4. What is the CAP theorem and how does it apply to database selection?
Show answer
The CAP theorem states that a distributed system can guarantee at most two of three properties simultaneously:* Consistency: every read returns the most recent write
* Availability: every request receives a response
* Partition tolerance: the system continues operating despite network partitions
In practice, network partitions are unavoidable, so the trade-off is between consistency and availability during a partition.
CP: etcd, ZooKeeper, HBase
AP: Cassandra, DynamoDB (eventual consistency)
CA: single-node PostgreSQL (no partition tolerance)
Remember: CAP = Consistency, Availability, Partition tolerance. Pick 2 of 3 during a network partition. CP = consistent but may reject requests. AP = available but may return stale data.
5. How do you diagnose and fix a slow query in PostgreSQL?
Show answer
Diagnostic steps:1. Enable slow query logging: set log_min_duration_statement (e.g., 500ms)

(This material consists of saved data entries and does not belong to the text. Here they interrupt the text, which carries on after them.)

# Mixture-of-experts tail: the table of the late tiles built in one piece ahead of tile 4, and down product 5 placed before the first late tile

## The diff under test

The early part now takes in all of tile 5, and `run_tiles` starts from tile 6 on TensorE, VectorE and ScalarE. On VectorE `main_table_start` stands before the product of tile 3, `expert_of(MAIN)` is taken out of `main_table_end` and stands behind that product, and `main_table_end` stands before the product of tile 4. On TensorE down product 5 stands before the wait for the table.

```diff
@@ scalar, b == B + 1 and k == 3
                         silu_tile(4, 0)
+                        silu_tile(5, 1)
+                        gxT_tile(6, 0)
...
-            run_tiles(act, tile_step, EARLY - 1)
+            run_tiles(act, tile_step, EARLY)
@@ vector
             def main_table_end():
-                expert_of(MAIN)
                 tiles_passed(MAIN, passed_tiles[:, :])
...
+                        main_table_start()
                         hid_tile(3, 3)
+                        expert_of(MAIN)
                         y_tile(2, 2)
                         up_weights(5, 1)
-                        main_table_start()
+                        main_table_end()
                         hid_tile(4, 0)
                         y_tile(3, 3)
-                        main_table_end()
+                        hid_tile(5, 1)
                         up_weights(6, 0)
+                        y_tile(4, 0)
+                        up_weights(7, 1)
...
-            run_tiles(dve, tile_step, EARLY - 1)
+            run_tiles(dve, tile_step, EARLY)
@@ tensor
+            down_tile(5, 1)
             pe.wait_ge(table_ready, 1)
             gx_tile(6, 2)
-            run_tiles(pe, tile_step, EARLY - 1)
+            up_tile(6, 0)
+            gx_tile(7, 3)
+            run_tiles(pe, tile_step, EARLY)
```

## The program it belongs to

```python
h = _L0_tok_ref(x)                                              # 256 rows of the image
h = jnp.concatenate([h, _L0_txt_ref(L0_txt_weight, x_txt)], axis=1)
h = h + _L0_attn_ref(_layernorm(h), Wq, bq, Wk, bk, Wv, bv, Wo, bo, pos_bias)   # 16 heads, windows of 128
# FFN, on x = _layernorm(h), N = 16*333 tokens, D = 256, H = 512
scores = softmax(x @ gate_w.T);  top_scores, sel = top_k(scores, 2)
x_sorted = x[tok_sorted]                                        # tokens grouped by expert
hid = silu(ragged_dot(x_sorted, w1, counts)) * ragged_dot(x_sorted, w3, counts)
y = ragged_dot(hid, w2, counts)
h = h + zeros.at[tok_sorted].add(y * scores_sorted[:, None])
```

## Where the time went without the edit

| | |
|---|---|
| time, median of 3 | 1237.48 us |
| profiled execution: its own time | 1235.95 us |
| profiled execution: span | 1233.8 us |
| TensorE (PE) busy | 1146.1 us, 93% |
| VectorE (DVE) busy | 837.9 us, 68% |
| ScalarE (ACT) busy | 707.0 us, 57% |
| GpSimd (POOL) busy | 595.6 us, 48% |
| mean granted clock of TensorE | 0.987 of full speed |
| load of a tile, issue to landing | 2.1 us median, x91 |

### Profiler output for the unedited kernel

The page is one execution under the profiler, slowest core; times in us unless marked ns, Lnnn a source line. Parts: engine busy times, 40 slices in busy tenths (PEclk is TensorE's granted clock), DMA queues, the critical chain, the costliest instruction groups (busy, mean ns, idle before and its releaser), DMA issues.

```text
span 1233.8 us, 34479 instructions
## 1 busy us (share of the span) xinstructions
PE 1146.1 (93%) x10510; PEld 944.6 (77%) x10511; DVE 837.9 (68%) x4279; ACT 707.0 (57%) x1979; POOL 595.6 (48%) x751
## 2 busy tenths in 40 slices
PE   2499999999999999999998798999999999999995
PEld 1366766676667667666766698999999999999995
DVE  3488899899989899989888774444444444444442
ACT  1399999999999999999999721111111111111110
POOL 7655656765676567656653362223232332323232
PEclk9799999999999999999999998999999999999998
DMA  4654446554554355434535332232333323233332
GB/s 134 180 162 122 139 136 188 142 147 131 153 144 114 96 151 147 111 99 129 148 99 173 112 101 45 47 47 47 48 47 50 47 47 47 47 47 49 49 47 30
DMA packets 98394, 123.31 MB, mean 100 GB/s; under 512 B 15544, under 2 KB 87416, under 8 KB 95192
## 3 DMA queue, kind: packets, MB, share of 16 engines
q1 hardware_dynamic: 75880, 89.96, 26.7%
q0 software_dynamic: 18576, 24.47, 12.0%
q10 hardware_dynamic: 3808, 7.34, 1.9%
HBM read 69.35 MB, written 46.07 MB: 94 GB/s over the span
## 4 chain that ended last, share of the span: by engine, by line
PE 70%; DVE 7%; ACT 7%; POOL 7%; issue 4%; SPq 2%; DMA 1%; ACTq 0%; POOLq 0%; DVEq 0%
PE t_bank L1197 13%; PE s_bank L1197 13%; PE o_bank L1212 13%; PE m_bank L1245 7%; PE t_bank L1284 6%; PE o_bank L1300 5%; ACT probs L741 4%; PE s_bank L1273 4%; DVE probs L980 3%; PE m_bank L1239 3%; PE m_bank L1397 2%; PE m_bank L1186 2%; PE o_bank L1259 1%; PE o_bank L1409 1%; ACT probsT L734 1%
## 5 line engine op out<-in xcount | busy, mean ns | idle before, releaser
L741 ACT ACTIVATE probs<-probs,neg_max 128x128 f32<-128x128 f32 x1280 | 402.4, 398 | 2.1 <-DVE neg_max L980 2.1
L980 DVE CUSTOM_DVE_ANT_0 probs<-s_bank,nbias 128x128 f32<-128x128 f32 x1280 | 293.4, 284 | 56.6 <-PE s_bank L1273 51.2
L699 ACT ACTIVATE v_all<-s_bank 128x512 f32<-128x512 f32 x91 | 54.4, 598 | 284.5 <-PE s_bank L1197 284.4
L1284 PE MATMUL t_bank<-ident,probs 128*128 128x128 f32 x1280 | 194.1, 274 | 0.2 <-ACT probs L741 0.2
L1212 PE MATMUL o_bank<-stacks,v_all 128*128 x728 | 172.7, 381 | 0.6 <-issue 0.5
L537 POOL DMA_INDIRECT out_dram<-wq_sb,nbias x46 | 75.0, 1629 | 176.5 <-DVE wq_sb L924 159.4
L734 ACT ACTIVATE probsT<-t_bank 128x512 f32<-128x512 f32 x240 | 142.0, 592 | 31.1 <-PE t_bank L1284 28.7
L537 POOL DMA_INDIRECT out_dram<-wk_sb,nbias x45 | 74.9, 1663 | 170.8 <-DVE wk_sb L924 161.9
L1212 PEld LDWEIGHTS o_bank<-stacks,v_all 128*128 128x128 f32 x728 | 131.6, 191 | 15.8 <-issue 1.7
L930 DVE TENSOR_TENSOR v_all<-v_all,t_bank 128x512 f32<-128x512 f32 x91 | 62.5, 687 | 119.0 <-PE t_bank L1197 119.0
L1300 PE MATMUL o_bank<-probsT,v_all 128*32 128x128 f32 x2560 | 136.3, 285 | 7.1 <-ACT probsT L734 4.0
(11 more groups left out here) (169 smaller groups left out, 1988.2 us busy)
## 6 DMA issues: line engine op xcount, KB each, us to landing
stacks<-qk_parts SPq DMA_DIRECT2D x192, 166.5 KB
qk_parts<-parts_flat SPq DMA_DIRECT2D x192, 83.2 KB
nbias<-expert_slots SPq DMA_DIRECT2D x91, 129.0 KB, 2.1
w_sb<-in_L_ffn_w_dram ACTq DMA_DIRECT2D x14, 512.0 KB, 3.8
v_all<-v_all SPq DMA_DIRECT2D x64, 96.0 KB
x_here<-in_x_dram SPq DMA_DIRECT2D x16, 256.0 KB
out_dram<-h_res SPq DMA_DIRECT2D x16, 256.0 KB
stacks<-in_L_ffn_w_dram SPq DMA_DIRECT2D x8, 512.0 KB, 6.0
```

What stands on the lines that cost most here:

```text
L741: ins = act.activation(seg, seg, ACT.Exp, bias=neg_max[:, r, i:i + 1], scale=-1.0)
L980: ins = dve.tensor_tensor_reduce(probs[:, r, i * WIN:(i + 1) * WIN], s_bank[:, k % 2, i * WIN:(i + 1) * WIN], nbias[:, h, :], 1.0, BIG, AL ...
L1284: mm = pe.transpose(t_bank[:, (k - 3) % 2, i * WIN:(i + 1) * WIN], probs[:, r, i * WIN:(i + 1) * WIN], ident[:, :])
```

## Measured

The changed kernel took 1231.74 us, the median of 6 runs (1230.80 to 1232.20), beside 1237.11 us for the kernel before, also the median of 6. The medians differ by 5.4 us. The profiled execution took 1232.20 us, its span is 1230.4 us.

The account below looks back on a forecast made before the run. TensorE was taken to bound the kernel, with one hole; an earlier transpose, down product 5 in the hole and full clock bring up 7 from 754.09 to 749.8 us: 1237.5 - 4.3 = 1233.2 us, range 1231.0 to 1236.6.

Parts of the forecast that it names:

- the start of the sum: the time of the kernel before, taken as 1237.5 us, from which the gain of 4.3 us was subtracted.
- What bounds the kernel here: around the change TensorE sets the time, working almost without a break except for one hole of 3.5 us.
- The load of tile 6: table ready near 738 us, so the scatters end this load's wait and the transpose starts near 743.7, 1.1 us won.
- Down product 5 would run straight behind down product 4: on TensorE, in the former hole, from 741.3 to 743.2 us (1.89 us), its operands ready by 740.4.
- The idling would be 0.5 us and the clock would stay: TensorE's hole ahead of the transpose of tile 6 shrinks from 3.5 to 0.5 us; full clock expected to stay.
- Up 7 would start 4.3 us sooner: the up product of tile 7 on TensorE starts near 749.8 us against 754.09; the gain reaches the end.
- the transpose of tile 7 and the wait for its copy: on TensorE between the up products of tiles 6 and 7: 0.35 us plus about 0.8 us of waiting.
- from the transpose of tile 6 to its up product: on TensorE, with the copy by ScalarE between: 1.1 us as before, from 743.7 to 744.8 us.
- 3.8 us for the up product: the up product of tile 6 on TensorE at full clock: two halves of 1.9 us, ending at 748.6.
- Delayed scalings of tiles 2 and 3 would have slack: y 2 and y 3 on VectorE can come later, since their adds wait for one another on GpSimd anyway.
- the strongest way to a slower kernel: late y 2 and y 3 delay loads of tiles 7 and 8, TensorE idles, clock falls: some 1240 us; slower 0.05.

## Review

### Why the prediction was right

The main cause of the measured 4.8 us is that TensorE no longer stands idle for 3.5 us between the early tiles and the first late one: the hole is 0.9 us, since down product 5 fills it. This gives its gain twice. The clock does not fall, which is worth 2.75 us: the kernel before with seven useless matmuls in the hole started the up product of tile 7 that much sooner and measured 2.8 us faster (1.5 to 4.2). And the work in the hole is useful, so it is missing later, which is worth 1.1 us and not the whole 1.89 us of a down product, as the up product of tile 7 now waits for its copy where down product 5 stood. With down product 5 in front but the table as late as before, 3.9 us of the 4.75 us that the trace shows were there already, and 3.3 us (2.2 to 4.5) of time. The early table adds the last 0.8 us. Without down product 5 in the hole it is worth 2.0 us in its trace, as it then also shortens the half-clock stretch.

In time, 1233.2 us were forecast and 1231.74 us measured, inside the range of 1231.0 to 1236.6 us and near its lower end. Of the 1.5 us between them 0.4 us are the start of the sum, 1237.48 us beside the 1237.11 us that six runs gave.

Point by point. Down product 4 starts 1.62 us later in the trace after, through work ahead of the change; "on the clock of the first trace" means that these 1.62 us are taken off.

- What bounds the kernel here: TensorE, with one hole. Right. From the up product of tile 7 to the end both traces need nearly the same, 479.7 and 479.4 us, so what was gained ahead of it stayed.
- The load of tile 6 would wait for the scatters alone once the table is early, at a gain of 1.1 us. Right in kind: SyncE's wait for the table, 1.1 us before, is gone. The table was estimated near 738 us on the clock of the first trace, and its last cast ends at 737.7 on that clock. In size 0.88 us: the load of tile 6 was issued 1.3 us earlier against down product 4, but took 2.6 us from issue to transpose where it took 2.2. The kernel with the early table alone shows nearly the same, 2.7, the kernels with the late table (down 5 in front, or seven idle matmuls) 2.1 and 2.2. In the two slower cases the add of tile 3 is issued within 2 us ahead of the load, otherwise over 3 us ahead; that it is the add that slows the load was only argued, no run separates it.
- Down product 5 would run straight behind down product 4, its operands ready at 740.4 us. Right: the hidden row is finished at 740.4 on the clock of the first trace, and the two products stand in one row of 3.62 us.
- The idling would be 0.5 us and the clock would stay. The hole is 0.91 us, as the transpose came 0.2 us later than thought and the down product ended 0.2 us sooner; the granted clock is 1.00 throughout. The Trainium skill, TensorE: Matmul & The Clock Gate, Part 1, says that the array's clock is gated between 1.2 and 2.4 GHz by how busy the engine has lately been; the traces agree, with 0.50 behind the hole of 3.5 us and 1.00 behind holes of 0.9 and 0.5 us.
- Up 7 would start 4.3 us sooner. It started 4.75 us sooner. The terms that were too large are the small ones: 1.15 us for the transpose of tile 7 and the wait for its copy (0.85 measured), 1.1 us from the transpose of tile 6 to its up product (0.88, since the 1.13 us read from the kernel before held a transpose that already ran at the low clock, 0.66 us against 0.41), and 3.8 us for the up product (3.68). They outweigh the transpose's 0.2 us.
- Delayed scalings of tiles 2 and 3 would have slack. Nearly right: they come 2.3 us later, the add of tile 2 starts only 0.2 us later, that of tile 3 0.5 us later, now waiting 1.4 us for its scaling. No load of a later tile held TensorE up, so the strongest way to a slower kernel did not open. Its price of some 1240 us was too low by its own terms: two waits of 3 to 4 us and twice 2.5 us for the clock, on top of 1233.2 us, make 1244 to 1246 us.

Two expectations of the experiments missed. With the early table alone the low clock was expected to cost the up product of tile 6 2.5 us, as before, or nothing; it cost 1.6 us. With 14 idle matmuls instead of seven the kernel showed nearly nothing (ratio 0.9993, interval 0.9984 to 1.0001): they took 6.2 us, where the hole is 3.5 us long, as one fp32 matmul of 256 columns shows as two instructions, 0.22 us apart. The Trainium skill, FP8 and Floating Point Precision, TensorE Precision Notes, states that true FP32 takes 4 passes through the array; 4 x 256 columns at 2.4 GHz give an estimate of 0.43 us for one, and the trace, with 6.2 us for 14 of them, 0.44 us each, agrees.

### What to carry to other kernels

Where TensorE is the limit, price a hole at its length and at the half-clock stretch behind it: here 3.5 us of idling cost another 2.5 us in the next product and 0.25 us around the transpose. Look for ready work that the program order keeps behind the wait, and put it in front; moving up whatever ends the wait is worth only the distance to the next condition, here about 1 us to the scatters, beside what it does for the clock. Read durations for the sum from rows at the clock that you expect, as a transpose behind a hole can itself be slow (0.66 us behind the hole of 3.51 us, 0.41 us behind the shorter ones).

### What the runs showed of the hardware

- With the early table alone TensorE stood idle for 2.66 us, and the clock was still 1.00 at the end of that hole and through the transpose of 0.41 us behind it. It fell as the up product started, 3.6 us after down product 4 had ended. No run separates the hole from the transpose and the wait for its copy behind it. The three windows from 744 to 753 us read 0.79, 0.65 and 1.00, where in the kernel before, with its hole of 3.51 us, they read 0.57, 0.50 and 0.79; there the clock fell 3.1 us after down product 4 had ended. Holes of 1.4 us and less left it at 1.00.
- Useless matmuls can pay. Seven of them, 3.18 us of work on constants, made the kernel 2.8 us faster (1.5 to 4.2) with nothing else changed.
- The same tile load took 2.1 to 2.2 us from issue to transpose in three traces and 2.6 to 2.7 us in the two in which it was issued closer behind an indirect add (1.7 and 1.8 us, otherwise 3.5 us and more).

2. Use EXPLAIN ANALYZE to see the actual execution plan
3. Look for sequential scans on large tables, nested loops, inaccurate row estimates
4. Check pg_stat_statements for aggregate query performance
Common fixes:
* Add missing indexes (check pg_stat_user_tables for seq_scan counts)
* Rewrite queries to avoid unnecessary joins or subqueries
* Run ANALYZE to update planner statistics
* Tune work_mem, shared_buffers, effective_cache_size
* Consider partitioning for very large tables
Remember: database fundamentals (ACID, indexing, normalization, query optimization) transfer across all database systems. Master the concepts, then learn vendor-specific syntax.
6. Describe a high-availability PostgreSQL setup and its failure modes.
Show answer
Typical HA setup:* Primary + synchronous standby (or Patroni-managed cluster)
* Connection pooler (PgBouncer) in front
* Automated failover via Patroni, repmgr, or cloud-managed (RDS Multi-AZ)
Failure modes:
* Primary crash: standby promoted, clients reconnect (brief downtime)
* Network partition: split-brain risk if fencing misconfigured, use quorum/witness
* Replica lag: synchronous replication prevents data loss but adds latency
* Connection pooler failure: run multiple instances behind a VIP or DNS
* Storage failure: RAID or cloud volume replication protects against single-disk failure
Remember: database fundamentals (ACID, indexing, normalization, query optimization) transfer across all database systems. Master the concepts, then learn vendor-specific syntax.
7. Explain transaction isolation levels and when each is appropriate.
Show answer
SQL standard defines four levels (weakest to strongest):* Read Uncommitted: can see uncommitted changes (dirty reads). Rarely used.
* Read Committed: only sees committed data. Default in PostgreSQL. Good for most OLTP.
* Repeatable Read: snapshot at transaction start. Default in MySQL InnoDB. Good for reporting.
* Serializable: transactions behave as if sequential. Highest overhead. Use for financial calculations or inventory where correctness is critical.
Higher isolation = more locking/overhead = lower throughput.
Remember: transaction isolation levels (low to high): Read Uncommitted, Read Committed, Repeatable Read, Serializable. Higher isolation = fewer anomalies but more locking/overhead.